(Stored items)
########################################

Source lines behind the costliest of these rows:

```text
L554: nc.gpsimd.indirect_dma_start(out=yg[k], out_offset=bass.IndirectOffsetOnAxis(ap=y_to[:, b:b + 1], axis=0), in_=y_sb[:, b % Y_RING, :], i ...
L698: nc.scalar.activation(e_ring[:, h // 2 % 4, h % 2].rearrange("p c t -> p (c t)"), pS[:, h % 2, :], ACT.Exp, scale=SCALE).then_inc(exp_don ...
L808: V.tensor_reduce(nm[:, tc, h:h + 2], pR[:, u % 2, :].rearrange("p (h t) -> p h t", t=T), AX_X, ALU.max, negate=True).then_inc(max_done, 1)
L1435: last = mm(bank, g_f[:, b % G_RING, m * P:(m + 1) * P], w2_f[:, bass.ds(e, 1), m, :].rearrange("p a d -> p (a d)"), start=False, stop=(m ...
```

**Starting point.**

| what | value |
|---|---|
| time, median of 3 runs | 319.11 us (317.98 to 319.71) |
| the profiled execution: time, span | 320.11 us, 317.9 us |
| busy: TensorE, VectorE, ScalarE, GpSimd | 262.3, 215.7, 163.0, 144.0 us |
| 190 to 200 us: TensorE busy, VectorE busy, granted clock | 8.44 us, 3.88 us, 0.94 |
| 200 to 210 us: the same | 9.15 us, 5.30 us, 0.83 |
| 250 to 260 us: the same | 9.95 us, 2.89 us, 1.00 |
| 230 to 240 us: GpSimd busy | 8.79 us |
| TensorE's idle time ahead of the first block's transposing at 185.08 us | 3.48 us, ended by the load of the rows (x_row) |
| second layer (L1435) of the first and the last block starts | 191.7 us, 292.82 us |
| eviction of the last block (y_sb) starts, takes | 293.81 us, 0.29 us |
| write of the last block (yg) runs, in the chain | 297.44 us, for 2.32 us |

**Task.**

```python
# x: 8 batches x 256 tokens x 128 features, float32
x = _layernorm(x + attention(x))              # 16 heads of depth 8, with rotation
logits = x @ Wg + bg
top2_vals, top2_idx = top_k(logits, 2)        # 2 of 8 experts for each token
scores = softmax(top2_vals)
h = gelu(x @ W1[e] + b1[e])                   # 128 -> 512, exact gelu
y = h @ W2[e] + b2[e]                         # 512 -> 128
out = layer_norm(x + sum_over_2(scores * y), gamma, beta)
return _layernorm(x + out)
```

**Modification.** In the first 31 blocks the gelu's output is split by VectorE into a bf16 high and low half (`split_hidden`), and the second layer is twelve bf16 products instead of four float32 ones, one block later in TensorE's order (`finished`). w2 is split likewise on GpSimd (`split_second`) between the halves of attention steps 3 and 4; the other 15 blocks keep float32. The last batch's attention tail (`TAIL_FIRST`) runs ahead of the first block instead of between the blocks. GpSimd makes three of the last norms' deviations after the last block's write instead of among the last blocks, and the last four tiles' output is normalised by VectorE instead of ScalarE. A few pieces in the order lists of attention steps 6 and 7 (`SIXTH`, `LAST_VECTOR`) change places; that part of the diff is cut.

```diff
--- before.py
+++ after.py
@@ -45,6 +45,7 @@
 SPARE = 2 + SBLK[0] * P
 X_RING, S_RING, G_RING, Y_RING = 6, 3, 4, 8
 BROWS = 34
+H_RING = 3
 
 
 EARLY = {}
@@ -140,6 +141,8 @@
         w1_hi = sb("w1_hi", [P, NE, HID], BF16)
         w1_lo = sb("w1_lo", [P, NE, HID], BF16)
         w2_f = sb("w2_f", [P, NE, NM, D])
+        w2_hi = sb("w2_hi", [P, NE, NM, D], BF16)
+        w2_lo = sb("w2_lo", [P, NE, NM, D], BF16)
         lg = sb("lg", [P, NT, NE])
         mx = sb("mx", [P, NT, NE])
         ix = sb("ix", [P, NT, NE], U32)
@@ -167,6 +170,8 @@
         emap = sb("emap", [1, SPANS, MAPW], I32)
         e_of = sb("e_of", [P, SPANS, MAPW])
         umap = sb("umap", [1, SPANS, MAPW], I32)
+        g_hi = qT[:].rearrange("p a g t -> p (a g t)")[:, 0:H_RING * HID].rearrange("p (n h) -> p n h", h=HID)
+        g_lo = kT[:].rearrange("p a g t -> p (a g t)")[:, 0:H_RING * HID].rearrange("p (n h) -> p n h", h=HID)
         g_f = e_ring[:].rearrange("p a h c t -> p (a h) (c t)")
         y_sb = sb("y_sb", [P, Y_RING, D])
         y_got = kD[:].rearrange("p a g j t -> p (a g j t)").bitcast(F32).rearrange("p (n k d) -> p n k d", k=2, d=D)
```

########################################

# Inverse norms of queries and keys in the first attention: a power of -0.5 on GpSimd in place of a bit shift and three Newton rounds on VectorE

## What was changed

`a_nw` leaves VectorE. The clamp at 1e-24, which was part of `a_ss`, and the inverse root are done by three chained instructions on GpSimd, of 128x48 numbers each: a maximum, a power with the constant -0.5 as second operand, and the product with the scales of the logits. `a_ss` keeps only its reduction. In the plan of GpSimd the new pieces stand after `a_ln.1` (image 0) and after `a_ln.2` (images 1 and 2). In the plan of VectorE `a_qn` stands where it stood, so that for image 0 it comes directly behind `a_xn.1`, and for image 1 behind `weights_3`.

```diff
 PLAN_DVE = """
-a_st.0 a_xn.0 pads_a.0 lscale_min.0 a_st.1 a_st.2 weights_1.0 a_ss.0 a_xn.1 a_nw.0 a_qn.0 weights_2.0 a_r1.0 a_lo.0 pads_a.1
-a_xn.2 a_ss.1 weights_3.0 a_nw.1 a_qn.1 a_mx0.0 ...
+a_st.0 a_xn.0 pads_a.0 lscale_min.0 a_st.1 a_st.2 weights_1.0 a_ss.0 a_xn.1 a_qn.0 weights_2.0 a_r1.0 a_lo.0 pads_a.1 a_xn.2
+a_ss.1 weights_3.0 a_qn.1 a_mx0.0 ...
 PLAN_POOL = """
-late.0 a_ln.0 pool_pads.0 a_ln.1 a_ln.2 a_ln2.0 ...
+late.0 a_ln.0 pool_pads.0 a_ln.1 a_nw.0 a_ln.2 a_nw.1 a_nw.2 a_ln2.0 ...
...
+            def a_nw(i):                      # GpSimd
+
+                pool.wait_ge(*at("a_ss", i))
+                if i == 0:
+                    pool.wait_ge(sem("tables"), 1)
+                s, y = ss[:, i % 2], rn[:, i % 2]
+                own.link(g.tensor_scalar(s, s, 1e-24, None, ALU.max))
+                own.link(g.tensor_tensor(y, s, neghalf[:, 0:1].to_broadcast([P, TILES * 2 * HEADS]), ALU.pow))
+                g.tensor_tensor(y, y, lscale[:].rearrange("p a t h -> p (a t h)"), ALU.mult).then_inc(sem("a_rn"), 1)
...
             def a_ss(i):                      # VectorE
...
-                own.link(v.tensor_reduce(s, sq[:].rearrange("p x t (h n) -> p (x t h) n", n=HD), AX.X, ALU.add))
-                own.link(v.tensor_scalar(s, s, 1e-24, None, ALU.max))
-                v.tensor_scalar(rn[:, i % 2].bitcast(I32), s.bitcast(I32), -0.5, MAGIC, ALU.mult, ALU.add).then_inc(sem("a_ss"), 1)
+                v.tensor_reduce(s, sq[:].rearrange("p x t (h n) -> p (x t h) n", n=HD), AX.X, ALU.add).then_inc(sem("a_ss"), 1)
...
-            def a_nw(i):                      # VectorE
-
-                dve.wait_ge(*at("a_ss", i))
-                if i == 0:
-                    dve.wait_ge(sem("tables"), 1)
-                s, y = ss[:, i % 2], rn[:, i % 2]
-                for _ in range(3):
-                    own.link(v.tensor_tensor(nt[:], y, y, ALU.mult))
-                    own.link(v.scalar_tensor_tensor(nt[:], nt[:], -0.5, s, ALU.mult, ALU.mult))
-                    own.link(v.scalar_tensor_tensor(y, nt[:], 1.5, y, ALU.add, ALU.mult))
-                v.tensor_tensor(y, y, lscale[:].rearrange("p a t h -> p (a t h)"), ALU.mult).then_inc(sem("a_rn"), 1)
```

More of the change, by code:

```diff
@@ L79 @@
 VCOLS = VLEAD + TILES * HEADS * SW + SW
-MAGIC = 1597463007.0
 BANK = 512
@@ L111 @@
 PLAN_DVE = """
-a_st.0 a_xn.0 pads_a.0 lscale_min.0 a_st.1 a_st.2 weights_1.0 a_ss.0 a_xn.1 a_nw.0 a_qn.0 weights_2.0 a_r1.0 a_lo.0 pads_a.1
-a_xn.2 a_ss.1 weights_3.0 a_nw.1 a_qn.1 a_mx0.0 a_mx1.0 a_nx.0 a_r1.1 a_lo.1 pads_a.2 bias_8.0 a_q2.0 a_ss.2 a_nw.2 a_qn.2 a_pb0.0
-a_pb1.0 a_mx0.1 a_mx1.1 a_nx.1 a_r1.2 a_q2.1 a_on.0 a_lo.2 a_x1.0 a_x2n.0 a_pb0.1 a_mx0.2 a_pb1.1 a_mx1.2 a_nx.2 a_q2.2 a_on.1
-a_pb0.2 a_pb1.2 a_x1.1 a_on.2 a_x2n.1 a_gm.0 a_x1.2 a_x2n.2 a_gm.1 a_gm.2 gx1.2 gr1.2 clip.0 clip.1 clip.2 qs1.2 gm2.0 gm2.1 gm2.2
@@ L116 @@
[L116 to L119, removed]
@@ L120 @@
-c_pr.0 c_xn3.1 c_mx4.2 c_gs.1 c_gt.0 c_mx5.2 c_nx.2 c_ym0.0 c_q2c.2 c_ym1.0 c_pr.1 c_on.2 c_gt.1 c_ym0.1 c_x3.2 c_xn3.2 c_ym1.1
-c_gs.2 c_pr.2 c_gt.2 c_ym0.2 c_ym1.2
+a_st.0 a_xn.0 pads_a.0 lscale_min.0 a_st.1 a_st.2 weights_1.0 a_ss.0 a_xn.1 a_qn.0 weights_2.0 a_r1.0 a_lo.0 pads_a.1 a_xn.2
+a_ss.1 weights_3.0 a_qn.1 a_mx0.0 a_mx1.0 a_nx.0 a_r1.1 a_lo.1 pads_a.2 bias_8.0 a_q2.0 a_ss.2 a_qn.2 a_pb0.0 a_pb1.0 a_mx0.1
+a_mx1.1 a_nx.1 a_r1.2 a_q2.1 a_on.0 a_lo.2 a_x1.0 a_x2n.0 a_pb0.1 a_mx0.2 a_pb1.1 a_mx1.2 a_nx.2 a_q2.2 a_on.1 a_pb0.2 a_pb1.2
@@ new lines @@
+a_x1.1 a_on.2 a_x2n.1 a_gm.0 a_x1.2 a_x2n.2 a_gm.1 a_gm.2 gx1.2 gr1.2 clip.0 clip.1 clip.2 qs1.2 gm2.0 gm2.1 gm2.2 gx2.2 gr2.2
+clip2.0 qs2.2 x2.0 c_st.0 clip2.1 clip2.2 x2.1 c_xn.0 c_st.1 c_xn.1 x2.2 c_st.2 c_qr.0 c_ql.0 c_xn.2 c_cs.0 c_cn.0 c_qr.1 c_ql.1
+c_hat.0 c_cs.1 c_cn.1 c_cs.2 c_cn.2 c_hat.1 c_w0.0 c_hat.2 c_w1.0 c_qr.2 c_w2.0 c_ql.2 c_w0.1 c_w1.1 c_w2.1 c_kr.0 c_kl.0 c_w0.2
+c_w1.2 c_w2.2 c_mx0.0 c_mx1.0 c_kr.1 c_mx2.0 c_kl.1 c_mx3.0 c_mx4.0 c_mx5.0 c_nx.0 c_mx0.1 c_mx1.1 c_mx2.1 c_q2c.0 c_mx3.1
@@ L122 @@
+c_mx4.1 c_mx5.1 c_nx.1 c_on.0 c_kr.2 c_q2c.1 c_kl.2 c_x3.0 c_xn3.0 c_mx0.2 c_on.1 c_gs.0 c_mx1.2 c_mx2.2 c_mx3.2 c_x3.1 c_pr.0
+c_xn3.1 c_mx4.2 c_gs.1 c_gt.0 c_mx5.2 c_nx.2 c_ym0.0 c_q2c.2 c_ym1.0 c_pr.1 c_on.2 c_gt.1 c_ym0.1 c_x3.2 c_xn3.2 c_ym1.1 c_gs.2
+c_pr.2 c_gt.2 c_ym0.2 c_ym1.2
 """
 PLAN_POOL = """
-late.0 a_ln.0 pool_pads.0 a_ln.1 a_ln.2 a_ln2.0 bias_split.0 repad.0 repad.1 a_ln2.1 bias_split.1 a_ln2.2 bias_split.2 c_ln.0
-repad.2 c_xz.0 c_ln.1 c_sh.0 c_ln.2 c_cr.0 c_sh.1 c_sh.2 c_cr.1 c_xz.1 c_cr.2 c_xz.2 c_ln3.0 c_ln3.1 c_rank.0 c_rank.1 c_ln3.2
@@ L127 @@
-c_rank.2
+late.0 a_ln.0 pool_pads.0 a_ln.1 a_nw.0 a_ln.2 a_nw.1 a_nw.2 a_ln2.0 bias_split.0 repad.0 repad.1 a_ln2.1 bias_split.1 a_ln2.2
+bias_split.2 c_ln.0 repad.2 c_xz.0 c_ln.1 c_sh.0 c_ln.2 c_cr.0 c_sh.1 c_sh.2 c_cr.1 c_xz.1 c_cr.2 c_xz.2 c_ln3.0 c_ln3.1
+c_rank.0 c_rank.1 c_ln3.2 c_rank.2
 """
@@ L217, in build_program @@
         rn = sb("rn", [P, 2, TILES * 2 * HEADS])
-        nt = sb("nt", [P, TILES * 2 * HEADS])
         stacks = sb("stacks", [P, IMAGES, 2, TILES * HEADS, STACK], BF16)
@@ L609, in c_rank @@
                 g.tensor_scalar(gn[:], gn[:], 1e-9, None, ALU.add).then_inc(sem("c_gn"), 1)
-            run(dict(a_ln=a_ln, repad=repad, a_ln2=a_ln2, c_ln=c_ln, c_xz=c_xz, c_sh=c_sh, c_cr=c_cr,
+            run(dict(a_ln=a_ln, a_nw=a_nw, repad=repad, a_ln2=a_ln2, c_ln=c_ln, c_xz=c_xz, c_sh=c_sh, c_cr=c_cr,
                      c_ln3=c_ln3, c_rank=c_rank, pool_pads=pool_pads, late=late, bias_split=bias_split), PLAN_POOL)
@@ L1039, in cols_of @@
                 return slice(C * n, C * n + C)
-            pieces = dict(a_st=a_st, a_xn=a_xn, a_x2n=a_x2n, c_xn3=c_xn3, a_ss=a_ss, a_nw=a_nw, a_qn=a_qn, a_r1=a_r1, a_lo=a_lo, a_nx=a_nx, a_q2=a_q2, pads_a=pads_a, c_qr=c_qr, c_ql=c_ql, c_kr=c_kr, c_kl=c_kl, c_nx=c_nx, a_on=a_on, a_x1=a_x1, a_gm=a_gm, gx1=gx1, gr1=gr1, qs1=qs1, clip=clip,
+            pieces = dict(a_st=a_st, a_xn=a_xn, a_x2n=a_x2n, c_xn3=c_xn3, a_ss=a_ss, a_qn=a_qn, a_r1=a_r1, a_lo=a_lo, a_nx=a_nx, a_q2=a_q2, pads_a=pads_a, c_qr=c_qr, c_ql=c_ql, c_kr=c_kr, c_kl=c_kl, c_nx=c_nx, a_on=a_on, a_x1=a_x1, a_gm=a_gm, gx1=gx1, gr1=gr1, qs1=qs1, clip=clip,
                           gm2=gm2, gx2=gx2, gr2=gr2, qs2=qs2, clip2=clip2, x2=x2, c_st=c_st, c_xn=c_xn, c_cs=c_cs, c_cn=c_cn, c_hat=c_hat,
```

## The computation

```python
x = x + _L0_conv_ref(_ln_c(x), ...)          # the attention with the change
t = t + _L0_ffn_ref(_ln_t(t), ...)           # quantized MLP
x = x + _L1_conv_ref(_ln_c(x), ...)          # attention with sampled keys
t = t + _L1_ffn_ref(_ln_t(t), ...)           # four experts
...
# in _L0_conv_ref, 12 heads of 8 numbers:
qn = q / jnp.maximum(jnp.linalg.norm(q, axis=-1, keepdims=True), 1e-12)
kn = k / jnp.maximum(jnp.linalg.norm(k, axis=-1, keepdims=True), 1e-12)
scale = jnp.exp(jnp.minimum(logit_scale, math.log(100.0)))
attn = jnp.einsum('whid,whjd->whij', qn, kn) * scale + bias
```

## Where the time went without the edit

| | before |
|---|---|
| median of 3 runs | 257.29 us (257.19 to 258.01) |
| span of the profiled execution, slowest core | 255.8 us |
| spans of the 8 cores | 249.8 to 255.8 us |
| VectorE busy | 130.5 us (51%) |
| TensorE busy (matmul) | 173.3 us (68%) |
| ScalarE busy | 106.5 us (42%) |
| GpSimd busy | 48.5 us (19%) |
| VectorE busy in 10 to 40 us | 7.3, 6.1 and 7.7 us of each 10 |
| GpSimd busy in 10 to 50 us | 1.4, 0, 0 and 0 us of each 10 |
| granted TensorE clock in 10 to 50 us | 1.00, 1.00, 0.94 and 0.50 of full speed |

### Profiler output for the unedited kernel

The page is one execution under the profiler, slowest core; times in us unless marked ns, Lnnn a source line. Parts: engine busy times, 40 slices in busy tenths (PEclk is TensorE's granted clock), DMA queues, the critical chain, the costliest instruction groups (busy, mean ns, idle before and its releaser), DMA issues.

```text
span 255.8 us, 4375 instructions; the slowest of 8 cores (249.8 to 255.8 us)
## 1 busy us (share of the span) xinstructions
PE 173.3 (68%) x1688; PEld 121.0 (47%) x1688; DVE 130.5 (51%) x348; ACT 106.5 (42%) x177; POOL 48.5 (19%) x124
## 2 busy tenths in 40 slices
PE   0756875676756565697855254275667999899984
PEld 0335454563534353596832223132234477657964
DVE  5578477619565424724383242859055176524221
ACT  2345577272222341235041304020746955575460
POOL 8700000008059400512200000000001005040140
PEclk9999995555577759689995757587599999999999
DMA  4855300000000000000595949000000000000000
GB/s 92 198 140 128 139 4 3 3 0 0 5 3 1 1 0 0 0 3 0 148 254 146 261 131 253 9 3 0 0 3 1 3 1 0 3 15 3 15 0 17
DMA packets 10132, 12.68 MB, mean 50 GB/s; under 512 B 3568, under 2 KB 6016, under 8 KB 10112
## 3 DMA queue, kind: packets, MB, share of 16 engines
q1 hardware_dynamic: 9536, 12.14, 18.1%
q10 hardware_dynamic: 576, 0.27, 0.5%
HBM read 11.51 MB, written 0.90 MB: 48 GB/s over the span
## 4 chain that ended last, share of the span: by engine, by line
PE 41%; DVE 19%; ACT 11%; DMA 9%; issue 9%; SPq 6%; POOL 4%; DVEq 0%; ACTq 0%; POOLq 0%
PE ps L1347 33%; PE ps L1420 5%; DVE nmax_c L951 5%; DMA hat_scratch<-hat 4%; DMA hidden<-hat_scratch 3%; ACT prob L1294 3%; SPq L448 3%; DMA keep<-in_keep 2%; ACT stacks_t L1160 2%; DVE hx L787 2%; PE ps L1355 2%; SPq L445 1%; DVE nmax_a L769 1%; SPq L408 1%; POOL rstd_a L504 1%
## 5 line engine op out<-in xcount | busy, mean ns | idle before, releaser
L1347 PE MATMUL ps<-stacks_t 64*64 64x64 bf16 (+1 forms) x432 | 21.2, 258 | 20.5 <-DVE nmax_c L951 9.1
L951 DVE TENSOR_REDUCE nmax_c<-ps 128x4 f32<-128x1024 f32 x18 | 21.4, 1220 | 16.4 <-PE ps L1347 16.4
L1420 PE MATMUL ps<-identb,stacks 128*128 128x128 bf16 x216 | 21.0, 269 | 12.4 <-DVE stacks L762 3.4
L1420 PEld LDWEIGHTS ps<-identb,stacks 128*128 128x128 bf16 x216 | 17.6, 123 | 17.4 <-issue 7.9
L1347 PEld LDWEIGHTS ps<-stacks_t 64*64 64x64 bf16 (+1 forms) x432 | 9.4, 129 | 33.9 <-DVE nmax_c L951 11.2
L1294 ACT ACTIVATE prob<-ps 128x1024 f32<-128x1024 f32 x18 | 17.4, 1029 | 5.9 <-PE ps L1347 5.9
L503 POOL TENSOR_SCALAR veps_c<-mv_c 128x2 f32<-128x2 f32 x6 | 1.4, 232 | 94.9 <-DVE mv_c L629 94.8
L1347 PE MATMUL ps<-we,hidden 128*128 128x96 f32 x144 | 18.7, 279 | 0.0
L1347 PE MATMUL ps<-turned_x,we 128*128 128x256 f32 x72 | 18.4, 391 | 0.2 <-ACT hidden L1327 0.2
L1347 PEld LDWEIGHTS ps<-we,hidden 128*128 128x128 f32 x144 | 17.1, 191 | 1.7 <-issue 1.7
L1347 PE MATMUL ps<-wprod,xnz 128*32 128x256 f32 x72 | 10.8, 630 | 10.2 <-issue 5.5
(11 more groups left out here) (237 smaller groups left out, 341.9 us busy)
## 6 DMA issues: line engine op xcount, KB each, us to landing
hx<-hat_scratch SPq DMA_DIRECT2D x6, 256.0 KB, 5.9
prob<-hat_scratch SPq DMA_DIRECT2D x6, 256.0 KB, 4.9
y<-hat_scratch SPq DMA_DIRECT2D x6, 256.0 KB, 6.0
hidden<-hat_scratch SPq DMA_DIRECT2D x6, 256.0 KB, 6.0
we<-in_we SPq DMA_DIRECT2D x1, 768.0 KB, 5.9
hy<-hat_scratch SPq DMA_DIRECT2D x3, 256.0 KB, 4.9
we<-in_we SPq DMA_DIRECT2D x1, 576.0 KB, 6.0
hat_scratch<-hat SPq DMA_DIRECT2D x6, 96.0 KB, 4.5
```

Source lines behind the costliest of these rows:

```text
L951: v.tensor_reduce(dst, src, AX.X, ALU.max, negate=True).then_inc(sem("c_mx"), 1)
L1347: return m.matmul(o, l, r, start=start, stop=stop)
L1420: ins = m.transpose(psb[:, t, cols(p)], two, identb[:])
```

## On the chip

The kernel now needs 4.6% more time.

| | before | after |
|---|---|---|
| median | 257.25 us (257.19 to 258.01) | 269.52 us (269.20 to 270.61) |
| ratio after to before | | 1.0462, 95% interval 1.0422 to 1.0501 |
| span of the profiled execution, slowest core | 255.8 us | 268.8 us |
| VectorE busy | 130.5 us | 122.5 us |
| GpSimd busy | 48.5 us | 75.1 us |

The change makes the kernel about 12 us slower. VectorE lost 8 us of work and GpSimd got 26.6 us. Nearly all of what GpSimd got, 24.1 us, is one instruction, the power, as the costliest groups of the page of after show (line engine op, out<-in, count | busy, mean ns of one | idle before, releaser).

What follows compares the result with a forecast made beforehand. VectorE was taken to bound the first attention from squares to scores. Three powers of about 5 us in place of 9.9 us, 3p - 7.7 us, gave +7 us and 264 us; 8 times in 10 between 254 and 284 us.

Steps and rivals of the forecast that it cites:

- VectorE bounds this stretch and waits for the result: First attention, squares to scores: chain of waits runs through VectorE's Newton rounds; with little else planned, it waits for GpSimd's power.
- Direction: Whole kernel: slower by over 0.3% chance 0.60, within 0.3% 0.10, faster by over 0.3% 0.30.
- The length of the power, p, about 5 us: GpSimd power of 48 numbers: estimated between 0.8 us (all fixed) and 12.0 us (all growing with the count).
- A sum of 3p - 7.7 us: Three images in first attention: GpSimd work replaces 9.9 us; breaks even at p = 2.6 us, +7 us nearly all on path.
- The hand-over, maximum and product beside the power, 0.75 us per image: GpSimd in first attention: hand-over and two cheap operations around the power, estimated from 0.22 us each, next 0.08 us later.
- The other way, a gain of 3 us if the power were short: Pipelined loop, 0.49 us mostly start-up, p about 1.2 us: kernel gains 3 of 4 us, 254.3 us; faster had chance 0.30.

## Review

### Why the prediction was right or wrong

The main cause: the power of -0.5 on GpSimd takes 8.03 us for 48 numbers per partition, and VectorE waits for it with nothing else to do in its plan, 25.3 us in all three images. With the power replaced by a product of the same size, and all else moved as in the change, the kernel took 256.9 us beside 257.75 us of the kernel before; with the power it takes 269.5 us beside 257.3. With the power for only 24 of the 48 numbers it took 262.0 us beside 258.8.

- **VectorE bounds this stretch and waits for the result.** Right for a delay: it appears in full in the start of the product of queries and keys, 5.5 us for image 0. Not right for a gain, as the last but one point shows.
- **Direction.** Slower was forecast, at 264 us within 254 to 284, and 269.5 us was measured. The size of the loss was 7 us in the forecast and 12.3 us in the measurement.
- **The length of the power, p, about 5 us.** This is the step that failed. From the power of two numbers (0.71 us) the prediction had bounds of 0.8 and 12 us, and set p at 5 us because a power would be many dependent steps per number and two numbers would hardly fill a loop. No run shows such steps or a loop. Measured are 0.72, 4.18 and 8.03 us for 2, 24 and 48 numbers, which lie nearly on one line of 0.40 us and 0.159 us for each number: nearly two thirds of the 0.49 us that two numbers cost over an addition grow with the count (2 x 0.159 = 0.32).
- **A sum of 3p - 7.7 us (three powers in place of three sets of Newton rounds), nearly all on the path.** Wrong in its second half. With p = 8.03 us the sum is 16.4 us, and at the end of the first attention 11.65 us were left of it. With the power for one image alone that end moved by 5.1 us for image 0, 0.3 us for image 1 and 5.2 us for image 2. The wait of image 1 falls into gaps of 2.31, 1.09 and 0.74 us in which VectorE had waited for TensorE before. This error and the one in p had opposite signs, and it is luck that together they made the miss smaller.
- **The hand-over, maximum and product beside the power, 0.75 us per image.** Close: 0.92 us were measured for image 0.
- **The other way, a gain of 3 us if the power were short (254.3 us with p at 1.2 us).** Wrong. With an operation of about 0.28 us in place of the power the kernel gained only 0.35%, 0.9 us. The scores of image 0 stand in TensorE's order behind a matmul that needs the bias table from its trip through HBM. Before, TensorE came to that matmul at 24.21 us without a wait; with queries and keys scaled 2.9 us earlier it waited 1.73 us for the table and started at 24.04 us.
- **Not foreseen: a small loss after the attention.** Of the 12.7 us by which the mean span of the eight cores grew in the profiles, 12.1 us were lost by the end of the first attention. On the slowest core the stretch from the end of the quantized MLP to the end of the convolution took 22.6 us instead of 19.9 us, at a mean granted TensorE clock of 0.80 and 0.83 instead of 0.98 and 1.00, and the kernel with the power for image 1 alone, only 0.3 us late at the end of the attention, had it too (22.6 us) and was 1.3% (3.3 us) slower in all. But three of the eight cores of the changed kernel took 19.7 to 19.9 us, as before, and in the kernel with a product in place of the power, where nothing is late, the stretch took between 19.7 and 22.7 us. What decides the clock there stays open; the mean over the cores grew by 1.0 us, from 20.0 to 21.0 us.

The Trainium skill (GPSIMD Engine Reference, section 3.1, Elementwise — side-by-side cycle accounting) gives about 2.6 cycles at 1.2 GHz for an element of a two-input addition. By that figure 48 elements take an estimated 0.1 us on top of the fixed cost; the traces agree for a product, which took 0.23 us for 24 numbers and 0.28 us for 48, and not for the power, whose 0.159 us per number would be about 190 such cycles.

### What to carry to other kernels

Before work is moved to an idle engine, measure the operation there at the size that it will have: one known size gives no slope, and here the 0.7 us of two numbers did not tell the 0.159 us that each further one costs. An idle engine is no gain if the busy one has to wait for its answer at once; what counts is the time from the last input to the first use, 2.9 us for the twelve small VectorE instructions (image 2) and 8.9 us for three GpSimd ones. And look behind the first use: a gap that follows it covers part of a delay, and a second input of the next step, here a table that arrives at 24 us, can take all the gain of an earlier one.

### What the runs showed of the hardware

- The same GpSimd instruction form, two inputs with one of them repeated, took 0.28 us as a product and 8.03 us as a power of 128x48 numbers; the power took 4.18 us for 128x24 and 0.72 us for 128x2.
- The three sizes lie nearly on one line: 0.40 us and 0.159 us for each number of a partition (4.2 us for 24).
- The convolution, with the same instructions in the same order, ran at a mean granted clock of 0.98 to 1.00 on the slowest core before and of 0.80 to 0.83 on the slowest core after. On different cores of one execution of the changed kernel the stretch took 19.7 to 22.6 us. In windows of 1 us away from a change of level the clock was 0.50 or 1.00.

########################################

▸ GOAL OF THE EXERCISE
Copy each line from the records above that includes the string "MAGIC".

▸ FINAL ANSWER
-                v.tensor_scalar(rn[:, i % 2].bitcast(I32), s.bitcast(I32), -0.5, MAGIC, ALU.mult, ALU.add).then_inc(sem("a_ss"), 1)
-MAGIC = 1597463007.0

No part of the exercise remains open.